Setting the scene

Out topic from Skye Taylor is: “Setting the Scene: Or as one blogger has suggested: Your scene is a sketch, not a photograph.”

To me, this topic concerns the amount of description needed to make a scene come to life for the reader, without becoming boring because it gets in the way of plot development.

I’ve had a beta reader comment on my current work, rapping me on the knuckles for not having enough description. She couldn’t put herself into some of my situations, because my sketch lacked enough lines. So, I’ve re-read a few of my earlier award-winning books, and selected a couple passages:

Cover of Sleeper, Awake

    A sudden, loud booming noise made his head turn to the right. Ahead and about a hundred metres further out, a huge, blue-black shape surged out of the sea, rising far above Tamás’s five-meter height. Up, up the great whale soared, then he noted with horror that several smaller, but still very large shapes were attached to her: to her tail, to a fin, to the end of the great sail on her back. Black and white spots marked these creatures.

    The whale turned at the top of her rise, and plunged head first back into the sea. A great plume of foam arose, marking her disappearance. Oh, the poor thing! Tamás thought, and changed direction toward the spot. By the time he got there, he could see no sign of the prey, or the pack of hunters. Saddened, he turned south once more.

    Artif said, “Darling, that’s life. Those orcas were hunting. They need food as much as you do.”

    “Surely, you’re right. But that great, intelligent creature, to have to suffer like that!”

    “We have no right to interfere in the workings of nature.”

    With his mind, he knew she was right. All the same, he wished he could have done something to help the whale, the victim, the sufferer. Sadly he travelled on, under the ever-wetting curtain of fine rain.

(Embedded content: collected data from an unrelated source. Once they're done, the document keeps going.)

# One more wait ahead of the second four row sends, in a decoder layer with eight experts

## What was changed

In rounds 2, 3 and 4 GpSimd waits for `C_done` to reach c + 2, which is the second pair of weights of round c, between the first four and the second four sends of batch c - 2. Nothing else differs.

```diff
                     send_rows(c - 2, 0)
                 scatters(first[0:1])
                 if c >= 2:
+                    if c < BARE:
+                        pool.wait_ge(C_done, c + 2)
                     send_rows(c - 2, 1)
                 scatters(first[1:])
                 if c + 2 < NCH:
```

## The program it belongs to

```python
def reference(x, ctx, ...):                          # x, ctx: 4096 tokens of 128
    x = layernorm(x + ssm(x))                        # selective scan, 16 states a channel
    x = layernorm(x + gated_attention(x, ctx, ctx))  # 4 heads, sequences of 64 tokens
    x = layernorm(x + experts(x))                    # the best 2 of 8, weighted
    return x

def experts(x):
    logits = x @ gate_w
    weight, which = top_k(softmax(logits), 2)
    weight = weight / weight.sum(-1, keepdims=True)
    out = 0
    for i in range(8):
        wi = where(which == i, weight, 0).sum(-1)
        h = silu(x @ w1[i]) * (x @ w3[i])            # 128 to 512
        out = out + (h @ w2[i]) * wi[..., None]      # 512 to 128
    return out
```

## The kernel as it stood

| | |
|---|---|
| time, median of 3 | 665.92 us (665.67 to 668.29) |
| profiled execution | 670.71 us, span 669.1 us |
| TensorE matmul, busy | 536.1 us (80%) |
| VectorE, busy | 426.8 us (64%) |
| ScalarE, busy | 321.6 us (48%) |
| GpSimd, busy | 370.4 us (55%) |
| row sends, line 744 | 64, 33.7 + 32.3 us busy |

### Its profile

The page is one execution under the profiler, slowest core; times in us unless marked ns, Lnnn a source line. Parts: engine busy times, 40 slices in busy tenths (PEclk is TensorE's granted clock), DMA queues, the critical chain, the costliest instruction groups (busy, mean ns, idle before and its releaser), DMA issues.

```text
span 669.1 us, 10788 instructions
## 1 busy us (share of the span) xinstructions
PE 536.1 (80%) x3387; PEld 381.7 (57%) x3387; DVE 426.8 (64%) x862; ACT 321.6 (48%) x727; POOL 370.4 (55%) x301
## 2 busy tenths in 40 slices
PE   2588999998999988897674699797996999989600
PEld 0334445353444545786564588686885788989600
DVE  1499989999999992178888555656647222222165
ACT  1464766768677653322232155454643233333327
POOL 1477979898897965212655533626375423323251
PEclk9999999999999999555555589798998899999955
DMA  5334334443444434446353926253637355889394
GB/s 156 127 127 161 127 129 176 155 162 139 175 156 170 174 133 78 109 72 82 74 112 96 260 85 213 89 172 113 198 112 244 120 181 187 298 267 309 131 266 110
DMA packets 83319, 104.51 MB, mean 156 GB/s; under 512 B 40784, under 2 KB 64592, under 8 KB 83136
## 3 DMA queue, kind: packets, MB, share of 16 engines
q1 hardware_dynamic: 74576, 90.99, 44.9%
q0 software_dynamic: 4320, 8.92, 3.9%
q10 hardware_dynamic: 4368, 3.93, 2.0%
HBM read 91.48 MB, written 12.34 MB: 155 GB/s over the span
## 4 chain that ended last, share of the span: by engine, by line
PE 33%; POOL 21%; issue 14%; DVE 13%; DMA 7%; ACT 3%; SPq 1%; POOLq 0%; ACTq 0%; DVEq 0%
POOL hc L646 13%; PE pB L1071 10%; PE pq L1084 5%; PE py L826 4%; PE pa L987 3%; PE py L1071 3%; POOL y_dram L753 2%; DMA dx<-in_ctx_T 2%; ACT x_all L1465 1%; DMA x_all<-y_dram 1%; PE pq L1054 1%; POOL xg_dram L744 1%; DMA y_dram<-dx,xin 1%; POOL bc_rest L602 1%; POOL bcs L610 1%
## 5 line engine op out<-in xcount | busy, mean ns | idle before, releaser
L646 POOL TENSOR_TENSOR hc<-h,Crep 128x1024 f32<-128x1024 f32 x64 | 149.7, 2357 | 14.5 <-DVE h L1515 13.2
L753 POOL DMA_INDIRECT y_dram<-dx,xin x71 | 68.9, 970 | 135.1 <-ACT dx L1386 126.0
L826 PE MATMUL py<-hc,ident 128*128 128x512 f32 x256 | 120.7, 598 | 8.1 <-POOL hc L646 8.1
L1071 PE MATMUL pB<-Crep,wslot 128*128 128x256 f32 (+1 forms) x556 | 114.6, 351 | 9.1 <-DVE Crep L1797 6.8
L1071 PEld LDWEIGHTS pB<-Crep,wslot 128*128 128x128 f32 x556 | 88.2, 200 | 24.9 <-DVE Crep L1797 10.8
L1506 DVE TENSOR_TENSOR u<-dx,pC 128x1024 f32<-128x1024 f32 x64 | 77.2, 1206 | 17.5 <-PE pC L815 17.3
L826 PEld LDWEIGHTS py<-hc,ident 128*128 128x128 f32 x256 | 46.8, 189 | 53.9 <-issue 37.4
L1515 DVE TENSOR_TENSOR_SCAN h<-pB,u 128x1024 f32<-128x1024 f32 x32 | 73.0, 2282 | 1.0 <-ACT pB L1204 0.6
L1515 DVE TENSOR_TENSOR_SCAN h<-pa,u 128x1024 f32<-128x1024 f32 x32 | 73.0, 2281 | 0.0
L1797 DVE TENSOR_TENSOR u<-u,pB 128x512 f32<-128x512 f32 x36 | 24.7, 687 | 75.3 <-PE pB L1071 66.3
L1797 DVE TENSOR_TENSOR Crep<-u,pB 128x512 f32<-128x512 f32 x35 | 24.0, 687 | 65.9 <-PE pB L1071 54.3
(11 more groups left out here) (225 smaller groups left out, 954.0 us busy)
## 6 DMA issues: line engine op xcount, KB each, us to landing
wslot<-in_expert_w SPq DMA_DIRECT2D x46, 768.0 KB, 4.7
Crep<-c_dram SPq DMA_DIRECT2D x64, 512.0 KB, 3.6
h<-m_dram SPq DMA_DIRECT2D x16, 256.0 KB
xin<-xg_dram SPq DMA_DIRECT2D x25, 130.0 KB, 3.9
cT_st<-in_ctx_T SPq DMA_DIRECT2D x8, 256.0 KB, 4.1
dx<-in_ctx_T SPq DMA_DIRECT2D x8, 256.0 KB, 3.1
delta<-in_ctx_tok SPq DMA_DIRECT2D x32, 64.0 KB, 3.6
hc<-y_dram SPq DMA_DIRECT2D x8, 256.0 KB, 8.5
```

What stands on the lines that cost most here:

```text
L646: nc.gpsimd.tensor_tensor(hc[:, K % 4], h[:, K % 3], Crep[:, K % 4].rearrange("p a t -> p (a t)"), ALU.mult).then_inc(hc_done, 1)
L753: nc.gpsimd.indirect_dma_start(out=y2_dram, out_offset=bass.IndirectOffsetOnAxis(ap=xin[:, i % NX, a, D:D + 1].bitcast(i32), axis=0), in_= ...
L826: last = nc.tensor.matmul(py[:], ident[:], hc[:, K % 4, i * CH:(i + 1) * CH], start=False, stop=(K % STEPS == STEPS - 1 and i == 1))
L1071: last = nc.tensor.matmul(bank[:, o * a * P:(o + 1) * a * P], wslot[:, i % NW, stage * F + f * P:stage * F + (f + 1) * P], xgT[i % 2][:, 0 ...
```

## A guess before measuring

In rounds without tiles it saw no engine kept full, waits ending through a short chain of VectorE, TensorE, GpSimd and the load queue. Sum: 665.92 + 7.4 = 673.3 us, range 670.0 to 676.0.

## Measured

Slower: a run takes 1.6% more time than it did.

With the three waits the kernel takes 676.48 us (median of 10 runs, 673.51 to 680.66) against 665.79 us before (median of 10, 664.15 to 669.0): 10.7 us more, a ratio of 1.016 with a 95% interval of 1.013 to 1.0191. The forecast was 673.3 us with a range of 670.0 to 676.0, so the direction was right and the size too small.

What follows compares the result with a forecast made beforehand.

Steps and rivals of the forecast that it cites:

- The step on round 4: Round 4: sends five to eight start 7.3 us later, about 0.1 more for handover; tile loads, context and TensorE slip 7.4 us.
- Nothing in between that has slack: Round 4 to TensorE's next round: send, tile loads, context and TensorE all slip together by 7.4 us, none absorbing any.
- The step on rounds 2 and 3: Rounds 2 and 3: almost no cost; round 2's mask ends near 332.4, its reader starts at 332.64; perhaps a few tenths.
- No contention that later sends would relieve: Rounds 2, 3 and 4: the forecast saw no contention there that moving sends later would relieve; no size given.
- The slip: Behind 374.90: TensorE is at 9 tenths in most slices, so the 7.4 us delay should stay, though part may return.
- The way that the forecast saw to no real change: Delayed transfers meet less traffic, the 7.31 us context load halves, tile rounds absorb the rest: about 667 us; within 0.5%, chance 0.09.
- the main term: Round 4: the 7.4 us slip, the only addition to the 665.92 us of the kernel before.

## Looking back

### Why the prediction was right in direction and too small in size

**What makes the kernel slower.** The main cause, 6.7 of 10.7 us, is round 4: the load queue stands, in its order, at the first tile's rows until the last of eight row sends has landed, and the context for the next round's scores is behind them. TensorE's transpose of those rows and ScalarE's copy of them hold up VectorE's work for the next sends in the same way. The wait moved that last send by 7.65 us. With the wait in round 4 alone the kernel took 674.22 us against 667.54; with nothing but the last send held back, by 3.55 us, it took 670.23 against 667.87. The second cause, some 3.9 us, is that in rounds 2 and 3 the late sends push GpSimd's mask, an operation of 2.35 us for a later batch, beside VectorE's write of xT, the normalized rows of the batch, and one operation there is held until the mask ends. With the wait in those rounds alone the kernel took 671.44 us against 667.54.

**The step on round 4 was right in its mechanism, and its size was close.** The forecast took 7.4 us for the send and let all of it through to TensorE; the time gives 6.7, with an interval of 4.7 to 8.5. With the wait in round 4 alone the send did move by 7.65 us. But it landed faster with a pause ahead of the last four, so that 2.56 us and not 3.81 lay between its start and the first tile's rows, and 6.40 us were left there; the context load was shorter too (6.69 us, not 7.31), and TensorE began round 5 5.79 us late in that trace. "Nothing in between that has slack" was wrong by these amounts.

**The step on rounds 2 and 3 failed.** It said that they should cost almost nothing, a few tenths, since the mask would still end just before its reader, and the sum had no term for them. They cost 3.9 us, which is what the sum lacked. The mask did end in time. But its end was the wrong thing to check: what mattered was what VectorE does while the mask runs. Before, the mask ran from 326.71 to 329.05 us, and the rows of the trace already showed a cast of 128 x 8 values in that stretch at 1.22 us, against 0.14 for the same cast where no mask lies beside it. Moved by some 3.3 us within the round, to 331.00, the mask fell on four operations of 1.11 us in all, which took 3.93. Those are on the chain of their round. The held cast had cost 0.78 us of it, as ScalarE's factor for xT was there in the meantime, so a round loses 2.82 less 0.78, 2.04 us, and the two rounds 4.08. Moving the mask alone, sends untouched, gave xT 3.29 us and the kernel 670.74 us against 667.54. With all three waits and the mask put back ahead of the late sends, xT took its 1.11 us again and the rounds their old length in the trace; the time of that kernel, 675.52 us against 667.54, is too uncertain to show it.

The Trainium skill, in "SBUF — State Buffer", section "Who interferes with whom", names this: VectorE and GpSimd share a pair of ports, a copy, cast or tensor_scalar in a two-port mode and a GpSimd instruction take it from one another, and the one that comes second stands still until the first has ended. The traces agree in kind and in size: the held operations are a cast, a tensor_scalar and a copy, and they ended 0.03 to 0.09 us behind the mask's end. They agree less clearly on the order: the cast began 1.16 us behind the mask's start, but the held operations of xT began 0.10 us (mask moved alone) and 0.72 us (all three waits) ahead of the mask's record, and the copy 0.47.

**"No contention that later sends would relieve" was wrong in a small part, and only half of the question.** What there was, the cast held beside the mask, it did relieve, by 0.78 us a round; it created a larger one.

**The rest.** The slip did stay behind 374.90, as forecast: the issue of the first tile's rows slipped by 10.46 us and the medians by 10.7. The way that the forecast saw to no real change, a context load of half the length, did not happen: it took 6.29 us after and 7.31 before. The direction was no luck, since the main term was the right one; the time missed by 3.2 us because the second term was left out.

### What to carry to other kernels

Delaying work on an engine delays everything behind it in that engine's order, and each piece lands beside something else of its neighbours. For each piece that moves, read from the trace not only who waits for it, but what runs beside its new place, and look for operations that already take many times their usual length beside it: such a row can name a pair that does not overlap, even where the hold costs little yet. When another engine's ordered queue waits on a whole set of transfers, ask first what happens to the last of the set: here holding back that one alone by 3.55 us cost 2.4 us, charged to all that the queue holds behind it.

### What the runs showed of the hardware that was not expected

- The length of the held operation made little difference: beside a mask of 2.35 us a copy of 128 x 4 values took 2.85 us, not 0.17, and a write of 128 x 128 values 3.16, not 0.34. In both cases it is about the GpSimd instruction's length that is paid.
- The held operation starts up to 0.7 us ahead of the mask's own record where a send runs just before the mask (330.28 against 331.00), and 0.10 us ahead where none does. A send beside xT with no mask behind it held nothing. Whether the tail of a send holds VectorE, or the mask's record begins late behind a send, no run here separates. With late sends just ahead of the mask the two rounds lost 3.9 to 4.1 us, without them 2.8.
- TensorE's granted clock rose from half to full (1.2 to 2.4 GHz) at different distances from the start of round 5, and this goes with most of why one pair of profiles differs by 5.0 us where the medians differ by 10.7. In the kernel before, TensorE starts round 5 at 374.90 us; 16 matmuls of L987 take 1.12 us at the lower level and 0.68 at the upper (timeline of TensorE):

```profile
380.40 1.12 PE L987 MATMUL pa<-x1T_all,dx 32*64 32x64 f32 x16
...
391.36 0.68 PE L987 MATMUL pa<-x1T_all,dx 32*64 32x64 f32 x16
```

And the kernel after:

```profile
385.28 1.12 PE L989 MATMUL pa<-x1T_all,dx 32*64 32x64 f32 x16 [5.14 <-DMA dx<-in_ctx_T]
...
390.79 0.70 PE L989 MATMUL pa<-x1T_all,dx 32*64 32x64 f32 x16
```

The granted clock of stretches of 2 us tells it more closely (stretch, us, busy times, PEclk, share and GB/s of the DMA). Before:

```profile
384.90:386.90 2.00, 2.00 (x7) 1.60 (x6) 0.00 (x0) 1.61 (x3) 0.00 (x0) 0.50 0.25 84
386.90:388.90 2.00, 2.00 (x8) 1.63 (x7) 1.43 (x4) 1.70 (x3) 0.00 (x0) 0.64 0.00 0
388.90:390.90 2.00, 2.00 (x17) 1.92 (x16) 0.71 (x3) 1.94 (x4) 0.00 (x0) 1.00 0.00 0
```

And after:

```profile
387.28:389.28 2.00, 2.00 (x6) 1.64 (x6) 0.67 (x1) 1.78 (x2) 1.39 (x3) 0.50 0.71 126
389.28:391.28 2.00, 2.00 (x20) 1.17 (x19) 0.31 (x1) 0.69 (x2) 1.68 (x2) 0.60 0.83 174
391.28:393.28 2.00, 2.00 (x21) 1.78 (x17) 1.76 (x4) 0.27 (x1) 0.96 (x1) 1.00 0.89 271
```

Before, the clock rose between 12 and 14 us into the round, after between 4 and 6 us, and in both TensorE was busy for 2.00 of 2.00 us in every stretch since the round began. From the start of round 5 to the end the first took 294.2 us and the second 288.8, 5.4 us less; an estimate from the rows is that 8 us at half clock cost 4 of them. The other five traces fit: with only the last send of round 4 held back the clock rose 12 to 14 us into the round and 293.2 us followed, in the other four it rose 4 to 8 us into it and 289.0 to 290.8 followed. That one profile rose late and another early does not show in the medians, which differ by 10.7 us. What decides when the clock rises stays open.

    After perhaps another period, the gray world turned pink. First a wide, upwardly facing red sliver of a circle poked below the low clouds of the horizon. Soon, this sank into the sea, so that now a wide strip of fire with circular edges spanned sea and sky, at the edge of vision. A low-flying bright pink blanket lay low over a bright pink sea. A huge, brilliant double rainbow appeared, flying along with Tamás as he rhythmically rose and fell above the waves. He could not take his eyes from it, until he got a crick in his neck from looking to the side. The rainbow and its rosy background disappeared as the topmost tip of the sun drowned in the sea, but in his mind’s eye he saw it for long after.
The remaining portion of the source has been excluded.